Severe Autumn storms in future Western Europe with a warmer Atlantic Ocean
Post date: Oct 24, 2014 8:27:34 PM
2014/10/10. In a previous news-item (More hurricanes to hit Western Europe due to global warming) I have reported on results of a series of high-resolution future climate simulations (25km resolution) carried out at KNMI in a project named "Future Weather". Resolution is sufficiently high to admit hurricanes to be properly resolved. It was found that in a future climate these are more likely to travel in the direction of Western Europe. Higher ocean temperatures reduce their decay rates as they leave the tropical areas making it more likely to be picked up by the jet-stream, undergo extratropical transition and re-intensify. In a paper that has just appeared in Climate Dynamics, we have looked at this dataset again, and found some very interesting results.
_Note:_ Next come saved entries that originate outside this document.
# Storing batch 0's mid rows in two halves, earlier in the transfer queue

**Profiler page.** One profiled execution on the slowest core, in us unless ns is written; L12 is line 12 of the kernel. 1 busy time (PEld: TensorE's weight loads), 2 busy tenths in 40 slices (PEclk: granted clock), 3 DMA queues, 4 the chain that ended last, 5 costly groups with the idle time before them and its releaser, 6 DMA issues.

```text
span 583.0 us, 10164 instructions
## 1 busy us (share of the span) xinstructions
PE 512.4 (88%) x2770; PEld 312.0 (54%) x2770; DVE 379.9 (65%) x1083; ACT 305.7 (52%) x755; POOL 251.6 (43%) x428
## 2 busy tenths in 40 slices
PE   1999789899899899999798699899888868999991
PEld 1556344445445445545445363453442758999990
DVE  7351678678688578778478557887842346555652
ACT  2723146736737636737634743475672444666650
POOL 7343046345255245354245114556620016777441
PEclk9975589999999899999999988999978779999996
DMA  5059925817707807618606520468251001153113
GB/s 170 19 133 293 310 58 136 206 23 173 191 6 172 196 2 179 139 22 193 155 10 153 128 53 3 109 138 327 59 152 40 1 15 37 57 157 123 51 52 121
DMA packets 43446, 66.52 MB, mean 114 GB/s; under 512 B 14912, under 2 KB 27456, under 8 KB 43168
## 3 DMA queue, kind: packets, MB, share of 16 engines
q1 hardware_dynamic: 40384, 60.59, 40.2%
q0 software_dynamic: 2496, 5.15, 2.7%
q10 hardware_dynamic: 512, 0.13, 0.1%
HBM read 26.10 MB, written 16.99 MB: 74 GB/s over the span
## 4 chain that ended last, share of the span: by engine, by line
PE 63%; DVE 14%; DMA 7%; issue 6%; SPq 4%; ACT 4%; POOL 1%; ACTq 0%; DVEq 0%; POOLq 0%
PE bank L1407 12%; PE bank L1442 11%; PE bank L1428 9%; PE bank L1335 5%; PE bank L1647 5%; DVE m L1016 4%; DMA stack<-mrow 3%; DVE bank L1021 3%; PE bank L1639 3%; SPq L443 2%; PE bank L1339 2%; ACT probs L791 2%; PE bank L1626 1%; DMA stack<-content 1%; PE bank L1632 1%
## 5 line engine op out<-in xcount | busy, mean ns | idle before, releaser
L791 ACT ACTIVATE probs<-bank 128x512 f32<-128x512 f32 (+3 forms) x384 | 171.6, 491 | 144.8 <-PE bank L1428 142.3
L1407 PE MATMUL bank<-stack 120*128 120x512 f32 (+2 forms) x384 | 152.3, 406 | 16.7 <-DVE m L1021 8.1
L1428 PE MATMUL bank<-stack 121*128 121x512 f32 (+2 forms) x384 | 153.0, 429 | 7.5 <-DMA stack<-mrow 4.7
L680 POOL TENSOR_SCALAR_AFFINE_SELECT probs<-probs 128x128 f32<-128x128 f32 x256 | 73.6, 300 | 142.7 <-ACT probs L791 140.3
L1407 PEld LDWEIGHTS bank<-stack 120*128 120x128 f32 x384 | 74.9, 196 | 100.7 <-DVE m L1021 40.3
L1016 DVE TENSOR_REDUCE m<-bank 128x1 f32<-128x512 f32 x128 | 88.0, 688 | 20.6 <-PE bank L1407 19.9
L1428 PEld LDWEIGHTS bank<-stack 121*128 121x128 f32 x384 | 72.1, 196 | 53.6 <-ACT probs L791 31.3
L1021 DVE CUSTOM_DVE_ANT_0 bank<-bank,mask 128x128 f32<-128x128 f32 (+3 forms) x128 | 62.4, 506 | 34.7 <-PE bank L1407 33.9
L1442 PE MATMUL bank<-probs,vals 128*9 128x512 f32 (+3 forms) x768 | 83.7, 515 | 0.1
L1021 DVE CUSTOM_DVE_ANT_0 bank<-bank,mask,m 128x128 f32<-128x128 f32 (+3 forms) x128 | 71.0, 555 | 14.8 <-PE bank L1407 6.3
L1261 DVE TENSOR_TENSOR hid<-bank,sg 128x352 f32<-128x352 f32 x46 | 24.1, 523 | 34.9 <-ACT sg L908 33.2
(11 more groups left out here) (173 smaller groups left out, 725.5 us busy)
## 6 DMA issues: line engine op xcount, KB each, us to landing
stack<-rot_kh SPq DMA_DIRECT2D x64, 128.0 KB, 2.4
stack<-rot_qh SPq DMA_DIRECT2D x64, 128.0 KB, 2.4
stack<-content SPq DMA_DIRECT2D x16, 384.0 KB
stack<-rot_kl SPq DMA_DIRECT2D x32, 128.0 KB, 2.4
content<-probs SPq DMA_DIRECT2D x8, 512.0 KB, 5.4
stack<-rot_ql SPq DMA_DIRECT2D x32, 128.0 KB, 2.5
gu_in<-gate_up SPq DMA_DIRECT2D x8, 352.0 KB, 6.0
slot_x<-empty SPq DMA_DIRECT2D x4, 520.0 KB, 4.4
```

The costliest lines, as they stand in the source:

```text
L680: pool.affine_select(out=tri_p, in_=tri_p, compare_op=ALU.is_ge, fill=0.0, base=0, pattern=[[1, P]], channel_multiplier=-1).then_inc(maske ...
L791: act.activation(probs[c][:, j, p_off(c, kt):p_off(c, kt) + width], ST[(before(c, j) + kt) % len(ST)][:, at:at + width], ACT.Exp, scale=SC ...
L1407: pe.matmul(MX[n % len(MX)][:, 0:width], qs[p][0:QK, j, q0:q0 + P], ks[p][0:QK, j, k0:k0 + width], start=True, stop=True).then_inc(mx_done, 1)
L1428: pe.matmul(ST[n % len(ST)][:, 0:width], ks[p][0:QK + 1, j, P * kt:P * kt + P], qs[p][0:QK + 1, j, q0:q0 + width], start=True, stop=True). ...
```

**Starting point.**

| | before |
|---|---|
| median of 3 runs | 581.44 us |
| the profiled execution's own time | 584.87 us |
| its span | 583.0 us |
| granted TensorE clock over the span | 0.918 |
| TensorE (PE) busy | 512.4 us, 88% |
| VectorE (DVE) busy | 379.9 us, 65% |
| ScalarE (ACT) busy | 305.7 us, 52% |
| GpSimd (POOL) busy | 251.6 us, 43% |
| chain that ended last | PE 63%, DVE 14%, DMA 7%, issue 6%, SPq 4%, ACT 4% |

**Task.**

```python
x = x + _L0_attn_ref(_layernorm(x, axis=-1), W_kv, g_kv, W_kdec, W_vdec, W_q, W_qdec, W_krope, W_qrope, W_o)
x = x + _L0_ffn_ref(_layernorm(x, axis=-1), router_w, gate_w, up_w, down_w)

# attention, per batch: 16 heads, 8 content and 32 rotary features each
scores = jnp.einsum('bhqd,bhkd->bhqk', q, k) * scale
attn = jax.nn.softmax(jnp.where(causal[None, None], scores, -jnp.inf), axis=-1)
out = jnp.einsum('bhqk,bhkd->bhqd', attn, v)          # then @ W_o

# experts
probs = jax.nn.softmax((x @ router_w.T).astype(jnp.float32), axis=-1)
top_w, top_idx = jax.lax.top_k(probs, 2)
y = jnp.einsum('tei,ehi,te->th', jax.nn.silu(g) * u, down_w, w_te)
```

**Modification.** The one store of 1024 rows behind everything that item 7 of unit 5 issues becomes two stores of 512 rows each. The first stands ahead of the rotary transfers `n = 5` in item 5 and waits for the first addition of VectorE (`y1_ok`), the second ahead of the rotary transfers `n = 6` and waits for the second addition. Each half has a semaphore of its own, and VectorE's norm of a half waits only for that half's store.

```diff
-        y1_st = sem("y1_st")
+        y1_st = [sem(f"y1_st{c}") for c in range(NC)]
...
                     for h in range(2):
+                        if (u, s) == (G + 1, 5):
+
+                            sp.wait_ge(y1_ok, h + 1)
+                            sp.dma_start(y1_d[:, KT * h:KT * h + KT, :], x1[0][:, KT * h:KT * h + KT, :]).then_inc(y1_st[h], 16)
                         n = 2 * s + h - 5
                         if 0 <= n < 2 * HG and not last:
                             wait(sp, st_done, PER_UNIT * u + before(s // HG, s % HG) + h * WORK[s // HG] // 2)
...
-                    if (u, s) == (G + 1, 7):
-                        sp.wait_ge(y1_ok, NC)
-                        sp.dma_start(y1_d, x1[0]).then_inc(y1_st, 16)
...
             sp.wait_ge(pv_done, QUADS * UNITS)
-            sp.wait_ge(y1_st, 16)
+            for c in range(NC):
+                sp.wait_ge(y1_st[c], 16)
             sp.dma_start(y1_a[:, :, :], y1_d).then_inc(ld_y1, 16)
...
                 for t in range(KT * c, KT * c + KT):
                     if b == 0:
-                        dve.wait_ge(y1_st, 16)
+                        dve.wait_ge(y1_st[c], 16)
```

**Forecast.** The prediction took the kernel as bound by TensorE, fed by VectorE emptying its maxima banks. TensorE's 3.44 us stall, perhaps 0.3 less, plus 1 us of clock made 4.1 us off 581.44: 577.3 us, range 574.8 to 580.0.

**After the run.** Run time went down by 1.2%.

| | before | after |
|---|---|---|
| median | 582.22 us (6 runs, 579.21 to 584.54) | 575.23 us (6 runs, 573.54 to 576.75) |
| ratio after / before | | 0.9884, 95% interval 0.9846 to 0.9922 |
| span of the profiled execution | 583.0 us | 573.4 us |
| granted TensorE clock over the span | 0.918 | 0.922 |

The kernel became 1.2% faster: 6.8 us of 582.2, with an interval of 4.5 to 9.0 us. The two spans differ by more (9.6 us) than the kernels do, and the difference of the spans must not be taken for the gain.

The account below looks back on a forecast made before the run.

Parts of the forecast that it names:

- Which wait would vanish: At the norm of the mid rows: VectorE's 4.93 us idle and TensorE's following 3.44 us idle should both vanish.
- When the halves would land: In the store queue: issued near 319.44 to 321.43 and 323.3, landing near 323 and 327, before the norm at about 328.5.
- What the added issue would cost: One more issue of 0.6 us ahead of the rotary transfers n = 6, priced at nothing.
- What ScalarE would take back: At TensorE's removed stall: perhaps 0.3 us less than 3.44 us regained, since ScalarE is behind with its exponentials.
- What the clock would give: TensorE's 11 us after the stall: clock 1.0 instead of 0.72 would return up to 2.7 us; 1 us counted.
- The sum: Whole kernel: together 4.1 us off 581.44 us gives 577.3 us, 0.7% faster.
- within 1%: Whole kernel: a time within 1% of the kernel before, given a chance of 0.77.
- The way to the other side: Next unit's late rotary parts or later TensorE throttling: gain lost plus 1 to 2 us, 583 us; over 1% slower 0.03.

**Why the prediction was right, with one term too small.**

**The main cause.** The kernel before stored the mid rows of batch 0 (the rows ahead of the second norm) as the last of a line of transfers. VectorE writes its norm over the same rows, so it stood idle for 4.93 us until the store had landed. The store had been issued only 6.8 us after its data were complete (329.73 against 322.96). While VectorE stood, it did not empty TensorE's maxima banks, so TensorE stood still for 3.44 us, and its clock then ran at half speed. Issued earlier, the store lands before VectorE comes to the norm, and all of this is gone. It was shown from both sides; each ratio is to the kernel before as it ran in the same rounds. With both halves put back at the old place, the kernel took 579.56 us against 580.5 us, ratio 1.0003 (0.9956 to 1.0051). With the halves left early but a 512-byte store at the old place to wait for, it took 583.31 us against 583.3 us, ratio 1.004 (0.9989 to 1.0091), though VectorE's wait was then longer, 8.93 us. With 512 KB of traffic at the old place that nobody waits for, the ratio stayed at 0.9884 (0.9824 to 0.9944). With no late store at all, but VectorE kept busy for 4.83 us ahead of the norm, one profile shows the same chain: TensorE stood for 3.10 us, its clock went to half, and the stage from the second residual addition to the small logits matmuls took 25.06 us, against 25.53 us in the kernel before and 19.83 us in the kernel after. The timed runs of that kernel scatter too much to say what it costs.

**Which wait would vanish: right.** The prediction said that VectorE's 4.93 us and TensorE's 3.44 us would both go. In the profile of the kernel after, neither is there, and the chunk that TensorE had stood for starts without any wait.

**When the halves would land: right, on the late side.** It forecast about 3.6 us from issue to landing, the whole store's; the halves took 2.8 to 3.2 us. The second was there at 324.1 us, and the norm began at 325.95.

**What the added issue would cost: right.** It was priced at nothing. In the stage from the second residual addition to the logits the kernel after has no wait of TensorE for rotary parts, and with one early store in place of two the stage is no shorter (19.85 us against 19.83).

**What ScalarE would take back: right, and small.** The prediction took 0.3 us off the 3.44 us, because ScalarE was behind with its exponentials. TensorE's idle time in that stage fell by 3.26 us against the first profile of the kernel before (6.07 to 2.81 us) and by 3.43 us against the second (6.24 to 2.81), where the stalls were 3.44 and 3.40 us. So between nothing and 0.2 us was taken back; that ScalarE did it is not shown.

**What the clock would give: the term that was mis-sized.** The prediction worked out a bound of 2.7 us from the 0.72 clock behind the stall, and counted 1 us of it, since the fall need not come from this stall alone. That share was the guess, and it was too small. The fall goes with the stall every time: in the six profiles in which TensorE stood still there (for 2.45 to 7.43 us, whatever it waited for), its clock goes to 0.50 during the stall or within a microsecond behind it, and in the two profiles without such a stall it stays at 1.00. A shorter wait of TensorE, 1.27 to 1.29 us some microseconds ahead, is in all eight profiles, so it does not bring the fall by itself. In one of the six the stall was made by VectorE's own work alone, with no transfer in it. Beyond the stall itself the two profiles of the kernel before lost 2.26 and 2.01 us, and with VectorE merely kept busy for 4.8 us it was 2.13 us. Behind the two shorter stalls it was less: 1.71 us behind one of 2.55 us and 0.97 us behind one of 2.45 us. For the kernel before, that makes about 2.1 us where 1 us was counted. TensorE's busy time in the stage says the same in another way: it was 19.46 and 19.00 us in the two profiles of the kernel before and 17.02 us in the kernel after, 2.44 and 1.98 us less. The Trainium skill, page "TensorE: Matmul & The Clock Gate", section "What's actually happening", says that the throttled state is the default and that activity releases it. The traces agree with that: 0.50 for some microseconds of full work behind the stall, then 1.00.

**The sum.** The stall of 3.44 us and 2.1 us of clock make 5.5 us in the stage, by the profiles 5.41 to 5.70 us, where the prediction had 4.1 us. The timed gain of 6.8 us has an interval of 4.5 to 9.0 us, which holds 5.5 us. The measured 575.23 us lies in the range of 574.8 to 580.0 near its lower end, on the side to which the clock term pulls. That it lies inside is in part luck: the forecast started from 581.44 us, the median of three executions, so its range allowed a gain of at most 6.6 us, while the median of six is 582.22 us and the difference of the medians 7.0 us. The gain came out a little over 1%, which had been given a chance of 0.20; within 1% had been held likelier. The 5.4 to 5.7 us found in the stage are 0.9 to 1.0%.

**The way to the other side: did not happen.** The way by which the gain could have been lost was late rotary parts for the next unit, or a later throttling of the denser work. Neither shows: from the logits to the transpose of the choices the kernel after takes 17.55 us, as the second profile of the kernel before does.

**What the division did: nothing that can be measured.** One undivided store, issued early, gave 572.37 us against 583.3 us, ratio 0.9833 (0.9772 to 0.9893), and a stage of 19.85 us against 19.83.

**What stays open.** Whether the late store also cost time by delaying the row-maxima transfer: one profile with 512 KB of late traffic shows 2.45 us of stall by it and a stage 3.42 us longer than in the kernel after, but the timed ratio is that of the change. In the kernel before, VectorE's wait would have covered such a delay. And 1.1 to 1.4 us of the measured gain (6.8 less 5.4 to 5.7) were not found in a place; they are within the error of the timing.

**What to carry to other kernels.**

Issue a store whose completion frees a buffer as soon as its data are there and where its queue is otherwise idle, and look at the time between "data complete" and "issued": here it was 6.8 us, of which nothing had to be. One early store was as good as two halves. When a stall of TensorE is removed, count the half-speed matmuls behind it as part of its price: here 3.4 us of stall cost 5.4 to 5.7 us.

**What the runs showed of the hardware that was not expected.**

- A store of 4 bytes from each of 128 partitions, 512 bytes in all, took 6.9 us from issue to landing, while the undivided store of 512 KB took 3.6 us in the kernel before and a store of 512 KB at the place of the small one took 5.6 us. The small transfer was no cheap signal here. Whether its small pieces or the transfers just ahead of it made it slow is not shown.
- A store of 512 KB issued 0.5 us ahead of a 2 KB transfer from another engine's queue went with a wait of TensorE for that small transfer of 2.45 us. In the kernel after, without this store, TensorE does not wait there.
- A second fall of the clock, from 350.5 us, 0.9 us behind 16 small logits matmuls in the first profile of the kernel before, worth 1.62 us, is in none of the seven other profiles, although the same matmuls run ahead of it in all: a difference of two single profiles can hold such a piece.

A figure from one of the most intense storms of the dataset, is pasted below, along with the abstract of the paper itself.
Fig.1. Horizontal (a–c) and vertical (d–f) fields for Amy at 3 differ- ent stages; TC (left), extratropical transition (middle) and re-intensification (right). In the upper panels, shading represents 850 hPa EPT (K), black contours are mean sea level pressure (hPa), cyan indicates 250 hPa wind speed starting at 40 m/s with 10 m/s intervals and the yellow and white contour depict 33 and 50 m/s wind speed at 850 hPa. The lower panels contain PV (PVU) in shading and contours of horizontal wind speed (thin lines indicate 20, 30 and 40 m/s, thick lines 50 and 60 m/s). At the bottom left, the location of the storm centre at the respective times.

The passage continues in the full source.